Go over these records and count the lines with the string "held" in them; the count is all that should be returned.

####

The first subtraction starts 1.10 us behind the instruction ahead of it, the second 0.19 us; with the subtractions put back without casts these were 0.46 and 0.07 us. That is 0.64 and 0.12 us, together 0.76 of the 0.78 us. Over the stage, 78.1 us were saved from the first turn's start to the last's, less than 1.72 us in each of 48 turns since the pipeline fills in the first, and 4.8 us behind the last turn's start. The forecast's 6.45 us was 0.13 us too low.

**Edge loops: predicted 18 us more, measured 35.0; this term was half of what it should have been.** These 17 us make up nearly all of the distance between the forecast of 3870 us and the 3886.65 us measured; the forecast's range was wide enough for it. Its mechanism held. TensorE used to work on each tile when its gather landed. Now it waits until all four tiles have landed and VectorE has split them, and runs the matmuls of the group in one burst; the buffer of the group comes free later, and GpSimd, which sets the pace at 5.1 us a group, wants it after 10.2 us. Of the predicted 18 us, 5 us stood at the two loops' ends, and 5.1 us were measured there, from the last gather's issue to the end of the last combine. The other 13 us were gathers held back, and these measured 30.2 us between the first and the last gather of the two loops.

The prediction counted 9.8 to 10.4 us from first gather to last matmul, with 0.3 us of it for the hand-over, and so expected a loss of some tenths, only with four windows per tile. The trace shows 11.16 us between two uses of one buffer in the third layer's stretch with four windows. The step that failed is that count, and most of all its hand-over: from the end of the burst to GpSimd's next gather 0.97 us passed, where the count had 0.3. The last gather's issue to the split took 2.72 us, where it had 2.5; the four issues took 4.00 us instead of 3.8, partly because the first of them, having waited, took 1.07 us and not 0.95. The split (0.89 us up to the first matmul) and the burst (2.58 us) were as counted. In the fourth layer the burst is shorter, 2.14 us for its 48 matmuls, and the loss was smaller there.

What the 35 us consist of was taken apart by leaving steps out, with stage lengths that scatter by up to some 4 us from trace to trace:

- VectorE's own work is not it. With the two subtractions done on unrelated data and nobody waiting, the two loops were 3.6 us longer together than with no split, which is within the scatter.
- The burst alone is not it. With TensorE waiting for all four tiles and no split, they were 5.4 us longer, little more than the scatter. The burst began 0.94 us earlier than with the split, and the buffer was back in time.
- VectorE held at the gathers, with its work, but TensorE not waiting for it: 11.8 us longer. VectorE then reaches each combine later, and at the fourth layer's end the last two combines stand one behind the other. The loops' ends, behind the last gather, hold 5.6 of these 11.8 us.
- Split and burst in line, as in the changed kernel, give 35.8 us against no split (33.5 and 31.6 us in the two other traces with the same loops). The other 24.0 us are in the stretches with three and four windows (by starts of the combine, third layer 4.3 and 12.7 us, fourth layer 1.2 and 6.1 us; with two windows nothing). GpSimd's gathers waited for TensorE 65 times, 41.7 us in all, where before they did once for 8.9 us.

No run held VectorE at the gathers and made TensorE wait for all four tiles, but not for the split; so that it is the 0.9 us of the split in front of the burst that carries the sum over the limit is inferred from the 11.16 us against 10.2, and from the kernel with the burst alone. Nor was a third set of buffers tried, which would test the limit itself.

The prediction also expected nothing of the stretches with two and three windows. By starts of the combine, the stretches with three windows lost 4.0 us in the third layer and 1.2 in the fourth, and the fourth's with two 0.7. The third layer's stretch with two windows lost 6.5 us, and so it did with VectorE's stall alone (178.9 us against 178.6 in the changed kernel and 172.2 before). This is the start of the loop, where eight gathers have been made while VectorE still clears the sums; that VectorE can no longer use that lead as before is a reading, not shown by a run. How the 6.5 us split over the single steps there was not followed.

####

● **COMPLETED TASK**: 3